### Exercise
Wherever "forms" occurs in the entries, copy the line that holds it.

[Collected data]
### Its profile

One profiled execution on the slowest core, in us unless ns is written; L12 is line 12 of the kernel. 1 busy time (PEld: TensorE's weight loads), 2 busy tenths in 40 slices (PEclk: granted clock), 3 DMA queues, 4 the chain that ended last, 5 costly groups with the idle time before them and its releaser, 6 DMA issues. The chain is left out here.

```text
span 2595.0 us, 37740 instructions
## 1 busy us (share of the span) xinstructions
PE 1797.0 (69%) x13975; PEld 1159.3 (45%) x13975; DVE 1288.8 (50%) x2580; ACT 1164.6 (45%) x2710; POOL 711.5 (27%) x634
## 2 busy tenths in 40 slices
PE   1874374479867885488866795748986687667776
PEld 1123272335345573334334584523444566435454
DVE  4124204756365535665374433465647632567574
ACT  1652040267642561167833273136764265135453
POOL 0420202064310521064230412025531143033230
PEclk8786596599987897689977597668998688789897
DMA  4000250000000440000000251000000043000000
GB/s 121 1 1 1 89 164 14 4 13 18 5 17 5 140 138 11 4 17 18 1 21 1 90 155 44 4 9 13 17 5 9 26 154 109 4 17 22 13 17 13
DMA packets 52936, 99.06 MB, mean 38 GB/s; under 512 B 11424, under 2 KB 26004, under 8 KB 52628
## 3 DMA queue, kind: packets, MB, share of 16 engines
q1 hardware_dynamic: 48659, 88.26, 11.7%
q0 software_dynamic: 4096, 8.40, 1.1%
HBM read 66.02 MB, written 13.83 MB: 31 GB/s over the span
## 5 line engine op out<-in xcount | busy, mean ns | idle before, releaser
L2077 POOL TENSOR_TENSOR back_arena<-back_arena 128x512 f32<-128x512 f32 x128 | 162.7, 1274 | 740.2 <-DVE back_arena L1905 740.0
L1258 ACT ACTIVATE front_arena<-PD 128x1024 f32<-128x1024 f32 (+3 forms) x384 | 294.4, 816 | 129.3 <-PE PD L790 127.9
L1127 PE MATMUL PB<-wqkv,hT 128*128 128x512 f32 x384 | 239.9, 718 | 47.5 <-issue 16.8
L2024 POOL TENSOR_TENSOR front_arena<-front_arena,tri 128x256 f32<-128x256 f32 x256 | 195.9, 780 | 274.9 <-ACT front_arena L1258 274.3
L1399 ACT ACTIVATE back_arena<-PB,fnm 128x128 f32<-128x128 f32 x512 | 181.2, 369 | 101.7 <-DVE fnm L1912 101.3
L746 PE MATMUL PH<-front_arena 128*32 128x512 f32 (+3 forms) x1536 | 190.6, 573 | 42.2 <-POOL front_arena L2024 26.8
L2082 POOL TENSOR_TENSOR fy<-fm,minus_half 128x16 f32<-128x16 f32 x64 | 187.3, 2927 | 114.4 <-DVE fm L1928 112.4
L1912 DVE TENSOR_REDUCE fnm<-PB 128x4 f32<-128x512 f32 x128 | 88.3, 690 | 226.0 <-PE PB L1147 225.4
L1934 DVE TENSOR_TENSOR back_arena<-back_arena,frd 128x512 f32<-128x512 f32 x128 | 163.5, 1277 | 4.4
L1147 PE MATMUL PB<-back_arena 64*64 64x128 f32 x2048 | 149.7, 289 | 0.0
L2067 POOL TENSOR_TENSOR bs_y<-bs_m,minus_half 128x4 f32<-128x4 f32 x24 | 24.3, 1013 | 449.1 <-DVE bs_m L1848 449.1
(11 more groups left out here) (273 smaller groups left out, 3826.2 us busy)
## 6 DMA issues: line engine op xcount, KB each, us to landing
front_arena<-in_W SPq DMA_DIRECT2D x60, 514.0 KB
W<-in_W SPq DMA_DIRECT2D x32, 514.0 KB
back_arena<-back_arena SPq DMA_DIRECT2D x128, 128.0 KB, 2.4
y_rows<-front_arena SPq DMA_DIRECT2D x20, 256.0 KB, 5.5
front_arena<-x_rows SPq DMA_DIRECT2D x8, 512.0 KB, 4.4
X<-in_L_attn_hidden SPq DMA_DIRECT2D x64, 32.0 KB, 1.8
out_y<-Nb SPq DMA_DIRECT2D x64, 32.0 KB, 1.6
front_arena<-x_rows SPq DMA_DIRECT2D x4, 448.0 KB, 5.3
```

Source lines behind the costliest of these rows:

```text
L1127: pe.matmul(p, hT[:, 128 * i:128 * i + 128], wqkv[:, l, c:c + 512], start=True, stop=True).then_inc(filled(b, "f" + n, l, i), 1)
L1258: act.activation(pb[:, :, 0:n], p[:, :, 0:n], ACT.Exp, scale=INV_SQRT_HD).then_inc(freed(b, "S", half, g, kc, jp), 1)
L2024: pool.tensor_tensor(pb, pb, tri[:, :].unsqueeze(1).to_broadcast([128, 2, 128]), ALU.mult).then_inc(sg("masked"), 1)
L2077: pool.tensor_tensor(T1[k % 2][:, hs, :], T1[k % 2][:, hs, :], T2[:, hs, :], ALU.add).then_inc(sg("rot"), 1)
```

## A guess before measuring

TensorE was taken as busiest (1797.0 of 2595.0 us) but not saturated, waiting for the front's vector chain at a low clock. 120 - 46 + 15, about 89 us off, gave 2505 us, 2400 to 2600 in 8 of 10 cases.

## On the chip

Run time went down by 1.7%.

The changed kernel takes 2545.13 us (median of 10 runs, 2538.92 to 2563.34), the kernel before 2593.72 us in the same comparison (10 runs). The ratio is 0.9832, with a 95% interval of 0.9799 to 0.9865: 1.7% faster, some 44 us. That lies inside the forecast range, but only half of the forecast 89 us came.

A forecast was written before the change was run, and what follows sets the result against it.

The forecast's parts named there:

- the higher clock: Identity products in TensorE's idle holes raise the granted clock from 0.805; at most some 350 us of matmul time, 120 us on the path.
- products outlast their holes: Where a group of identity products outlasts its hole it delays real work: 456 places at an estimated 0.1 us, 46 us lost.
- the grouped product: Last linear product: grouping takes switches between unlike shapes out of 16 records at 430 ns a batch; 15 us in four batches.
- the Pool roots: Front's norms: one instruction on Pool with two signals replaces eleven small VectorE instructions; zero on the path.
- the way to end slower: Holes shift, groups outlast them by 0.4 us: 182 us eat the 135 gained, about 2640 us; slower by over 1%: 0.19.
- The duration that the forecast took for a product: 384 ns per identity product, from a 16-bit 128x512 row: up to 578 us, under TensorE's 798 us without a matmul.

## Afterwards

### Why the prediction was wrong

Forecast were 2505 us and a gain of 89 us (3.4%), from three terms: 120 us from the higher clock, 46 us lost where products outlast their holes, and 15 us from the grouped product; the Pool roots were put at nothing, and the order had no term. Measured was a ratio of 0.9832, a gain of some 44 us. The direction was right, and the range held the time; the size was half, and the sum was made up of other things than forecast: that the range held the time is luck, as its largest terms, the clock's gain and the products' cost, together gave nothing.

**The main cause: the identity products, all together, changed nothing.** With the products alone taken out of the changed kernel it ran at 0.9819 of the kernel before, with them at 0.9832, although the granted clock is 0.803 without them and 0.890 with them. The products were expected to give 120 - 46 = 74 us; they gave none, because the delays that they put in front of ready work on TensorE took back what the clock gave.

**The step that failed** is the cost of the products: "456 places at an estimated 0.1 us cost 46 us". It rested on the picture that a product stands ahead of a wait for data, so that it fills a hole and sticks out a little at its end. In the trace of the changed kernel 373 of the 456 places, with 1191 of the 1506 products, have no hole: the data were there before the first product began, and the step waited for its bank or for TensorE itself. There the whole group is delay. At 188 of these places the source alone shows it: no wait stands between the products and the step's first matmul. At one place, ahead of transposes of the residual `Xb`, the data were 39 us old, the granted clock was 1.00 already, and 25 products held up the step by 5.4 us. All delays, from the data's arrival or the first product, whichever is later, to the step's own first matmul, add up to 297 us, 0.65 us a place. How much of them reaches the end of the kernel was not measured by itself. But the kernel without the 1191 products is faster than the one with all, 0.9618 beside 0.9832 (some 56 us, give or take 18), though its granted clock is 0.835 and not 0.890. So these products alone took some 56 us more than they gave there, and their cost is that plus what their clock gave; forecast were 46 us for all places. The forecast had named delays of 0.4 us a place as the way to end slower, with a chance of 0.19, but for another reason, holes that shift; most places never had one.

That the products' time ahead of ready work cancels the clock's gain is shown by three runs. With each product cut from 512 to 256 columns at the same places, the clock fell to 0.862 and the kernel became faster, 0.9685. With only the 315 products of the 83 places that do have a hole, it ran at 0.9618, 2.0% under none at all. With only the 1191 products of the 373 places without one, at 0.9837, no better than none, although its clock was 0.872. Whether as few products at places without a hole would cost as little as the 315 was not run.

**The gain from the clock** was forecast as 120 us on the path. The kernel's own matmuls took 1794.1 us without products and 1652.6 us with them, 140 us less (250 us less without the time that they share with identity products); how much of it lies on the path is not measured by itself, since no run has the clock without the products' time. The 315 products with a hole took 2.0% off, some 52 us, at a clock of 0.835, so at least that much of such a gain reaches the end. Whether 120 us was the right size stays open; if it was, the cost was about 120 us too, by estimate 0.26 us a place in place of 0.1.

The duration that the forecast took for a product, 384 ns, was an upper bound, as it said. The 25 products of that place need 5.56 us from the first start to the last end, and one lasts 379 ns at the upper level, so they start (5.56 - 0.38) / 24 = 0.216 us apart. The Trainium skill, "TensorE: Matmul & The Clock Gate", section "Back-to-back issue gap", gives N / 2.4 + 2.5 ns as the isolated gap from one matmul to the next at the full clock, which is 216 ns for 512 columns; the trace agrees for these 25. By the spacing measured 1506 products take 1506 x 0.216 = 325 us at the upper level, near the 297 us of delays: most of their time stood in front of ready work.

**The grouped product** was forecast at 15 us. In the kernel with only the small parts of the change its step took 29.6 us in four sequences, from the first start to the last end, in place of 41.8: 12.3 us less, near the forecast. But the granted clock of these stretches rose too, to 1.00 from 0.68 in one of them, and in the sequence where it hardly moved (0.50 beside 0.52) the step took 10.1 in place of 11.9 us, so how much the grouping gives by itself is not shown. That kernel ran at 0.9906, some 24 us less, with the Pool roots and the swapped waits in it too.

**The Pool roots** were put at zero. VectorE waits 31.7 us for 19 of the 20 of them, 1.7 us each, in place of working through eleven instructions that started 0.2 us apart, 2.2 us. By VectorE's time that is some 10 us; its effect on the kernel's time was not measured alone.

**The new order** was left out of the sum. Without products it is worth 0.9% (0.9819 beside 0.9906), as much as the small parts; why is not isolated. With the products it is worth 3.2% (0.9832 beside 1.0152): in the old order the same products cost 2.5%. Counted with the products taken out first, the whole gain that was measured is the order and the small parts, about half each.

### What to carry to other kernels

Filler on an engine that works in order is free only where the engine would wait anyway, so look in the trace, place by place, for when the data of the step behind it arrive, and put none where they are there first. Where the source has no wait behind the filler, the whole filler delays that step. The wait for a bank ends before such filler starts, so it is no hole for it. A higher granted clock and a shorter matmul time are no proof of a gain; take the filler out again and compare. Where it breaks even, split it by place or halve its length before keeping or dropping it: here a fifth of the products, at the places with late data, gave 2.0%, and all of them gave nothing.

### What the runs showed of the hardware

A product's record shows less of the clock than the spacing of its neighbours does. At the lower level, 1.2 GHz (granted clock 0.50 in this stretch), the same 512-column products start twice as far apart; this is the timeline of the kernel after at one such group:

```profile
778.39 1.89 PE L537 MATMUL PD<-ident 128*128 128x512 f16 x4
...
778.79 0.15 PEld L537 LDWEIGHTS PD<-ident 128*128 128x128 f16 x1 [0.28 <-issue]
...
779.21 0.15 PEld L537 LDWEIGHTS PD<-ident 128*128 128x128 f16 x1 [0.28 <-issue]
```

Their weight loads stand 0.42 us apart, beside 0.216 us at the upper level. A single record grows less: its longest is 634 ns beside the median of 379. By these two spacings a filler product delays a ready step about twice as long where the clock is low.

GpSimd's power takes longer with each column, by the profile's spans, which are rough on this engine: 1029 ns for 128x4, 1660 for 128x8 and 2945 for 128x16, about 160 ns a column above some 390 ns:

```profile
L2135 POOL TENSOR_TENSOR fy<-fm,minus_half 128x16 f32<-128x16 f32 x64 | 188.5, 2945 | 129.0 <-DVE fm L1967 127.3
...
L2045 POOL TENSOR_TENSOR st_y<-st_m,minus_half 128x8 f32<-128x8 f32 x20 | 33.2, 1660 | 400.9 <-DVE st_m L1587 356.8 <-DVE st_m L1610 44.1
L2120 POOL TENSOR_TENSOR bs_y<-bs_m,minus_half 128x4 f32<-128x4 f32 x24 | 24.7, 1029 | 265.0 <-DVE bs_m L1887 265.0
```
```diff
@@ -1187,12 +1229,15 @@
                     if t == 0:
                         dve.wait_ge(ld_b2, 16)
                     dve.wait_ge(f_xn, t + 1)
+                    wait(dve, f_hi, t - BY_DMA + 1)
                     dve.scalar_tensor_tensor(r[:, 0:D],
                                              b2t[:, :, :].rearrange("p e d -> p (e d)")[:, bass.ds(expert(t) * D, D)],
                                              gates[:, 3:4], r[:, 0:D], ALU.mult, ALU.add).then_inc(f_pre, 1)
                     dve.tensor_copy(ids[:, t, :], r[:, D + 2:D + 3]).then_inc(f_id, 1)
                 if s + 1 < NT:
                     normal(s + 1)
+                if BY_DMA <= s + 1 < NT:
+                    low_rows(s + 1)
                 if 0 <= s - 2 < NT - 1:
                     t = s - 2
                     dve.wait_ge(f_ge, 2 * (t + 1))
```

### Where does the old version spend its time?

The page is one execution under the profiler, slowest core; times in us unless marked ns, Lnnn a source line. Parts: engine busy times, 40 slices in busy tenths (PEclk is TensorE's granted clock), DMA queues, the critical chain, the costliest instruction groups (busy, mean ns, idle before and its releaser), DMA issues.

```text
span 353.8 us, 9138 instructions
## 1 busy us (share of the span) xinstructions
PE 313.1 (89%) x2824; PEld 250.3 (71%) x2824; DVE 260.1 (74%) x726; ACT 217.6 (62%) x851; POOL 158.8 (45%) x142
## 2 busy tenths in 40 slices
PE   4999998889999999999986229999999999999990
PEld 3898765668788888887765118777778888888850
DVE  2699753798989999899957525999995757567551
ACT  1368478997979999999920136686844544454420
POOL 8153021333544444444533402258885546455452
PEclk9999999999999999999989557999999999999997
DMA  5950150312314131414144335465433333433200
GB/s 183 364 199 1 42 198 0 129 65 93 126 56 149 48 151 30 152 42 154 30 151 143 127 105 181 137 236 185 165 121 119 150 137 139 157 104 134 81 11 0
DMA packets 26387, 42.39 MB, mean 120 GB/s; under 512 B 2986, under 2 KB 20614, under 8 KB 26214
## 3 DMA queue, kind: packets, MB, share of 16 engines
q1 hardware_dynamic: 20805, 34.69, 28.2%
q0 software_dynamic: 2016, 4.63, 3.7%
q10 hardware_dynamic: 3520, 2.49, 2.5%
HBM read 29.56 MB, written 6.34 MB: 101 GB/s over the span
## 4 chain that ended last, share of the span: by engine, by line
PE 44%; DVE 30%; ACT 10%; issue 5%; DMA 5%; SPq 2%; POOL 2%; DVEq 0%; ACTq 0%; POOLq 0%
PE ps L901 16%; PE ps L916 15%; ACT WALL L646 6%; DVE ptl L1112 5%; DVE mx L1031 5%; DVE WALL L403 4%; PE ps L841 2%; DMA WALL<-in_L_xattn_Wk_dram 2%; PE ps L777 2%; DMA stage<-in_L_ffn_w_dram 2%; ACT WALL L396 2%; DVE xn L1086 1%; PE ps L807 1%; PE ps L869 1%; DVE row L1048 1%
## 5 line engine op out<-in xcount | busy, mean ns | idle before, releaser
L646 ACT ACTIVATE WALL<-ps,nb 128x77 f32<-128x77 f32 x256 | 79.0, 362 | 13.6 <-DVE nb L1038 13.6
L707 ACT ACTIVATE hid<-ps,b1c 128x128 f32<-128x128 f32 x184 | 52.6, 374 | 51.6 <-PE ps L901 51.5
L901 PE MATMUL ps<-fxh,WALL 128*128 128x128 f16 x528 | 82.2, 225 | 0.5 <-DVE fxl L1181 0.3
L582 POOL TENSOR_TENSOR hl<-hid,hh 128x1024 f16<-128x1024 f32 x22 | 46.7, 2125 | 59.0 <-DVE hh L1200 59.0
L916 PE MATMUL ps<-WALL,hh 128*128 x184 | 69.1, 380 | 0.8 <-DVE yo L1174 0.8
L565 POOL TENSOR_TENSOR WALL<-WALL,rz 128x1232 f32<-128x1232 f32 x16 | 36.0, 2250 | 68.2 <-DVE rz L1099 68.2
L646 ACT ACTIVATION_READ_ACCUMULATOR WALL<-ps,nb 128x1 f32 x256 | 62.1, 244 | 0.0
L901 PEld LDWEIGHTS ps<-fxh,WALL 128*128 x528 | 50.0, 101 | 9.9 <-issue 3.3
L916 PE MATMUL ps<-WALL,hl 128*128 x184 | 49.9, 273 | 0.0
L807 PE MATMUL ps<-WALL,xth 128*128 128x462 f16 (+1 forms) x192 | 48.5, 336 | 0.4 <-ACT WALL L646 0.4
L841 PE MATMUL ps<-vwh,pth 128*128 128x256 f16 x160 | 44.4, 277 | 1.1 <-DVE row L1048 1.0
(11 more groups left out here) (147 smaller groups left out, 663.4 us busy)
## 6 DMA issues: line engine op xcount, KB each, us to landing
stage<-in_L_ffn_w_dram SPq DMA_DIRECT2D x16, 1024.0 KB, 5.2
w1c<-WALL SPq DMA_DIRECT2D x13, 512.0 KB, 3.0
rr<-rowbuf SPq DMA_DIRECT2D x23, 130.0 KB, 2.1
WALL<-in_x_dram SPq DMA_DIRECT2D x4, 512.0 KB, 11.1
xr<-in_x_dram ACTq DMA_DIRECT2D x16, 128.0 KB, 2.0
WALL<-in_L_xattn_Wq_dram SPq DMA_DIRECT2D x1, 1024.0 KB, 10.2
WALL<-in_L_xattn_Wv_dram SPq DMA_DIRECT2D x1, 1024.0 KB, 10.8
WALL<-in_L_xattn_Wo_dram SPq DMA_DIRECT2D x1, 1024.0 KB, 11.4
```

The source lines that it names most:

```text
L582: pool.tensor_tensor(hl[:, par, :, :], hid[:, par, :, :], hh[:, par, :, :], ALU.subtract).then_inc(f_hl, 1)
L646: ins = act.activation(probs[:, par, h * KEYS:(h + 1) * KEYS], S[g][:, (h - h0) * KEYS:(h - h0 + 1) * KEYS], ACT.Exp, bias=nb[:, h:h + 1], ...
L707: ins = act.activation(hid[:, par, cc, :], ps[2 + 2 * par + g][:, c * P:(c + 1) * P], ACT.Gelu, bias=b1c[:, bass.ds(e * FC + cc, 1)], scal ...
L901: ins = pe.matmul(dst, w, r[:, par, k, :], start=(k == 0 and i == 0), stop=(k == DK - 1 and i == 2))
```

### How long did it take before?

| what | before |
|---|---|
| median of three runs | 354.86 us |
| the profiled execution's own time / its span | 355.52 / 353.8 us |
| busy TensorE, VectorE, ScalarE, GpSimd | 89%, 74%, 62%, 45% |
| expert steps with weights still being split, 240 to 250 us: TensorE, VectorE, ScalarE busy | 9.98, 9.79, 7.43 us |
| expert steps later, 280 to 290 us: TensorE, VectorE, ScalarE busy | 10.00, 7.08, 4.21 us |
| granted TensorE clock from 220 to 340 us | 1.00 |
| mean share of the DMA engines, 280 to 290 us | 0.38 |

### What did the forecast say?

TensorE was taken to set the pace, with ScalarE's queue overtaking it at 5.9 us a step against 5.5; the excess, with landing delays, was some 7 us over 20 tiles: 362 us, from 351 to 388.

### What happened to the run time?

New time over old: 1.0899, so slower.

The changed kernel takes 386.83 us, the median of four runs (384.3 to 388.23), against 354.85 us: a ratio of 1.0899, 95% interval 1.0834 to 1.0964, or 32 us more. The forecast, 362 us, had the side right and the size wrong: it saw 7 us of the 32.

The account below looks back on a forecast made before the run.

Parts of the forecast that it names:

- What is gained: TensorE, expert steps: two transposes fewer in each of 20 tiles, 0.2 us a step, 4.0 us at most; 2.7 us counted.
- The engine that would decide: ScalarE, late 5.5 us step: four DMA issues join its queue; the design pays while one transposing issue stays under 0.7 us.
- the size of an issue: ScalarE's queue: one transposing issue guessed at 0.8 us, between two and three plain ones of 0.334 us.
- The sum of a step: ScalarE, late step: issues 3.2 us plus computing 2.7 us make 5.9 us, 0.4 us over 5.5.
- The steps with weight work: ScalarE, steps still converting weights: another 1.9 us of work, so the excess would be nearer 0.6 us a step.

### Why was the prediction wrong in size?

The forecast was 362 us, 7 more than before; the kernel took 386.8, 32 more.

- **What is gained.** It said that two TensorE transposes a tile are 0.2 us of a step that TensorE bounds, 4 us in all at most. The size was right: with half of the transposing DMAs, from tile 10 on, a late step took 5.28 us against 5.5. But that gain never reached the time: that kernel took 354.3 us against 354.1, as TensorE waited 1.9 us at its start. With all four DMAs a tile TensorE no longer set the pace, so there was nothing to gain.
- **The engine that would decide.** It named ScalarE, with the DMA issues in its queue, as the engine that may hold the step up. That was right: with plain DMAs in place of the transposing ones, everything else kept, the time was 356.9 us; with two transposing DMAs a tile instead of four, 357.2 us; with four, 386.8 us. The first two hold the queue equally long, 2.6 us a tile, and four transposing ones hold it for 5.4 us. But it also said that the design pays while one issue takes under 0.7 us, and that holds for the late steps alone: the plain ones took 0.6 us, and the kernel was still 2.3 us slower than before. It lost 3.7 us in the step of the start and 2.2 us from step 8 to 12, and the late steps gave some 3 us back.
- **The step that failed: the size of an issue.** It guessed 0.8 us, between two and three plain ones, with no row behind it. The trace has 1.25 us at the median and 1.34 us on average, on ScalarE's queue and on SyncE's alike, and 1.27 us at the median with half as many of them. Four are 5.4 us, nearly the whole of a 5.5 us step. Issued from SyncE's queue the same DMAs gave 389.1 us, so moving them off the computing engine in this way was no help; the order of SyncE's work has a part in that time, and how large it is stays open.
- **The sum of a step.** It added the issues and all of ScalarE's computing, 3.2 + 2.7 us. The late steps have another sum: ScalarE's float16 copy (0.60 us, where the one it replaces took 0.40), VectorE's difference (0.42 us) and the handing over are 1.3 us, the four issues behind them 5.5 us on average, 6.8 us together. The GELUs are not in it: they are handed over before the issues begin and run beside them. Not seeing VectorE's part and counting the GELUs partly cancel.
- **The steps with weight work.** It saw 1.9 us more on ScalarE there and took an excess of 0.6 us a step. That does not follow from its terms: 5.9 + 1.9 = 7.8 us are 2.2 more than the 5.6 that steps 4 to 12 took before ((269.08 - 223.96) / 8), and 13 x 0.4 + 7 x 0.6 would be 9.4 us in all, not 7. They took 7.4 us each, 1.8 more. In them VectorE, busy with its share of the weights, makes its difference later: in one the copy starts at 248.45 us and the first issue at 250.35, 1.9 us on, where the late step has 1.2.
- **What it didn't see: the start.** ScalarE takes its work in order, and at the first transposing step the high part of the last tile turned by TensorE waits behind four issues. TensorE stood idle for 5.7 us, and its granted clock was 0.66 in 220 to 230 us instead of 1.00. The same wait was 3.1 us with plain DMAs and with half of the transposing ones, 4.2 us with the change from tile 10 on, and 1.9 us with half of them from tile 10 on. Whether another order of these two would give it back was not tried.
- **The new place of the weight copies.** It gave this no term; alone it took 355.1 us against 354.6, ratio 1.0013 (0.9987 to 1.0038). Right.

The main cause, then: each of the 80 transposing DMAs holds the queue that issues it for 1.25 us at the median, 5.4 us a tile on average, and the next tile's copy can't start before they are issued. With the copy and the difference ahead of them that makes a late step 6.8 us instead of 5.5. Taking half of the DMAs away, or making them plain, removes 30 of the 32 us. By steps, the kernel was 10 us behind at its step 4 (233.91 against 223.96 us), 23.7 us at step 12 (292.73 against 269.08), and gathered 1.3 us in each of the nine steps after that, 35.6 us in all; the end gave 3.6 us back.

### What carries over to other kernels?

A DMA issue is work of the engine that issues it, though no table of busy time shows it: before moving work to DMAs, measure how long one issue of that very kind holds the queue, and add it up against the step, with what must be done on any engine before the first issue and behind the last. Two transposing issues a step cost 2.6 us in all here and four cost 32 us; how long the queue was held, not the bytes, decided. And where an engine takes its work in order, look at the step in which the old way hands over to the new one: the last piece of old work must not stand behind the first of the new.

### Result of this exercise
L1258 ACT ACTIVATE front_arena<-PD 128x1024 f32<-128x1024 f32 (+3 forms) x384 | 294.4, 816 | 129.3 <-PE PD L790 127.9
L746 PE MATMUL PH<-front_arena 128*32 128x512 f32 (+3 forms) x1536 | 190.6, 573 | 42.2 <-POOL front_arena L2024 26.8
L807 PE MATMUL ps<-WALL,xth 128*128 128x462 f16 (+1 forms) x192 | 48.5, 336 | 0.4 <-ACT WALL L646 0.4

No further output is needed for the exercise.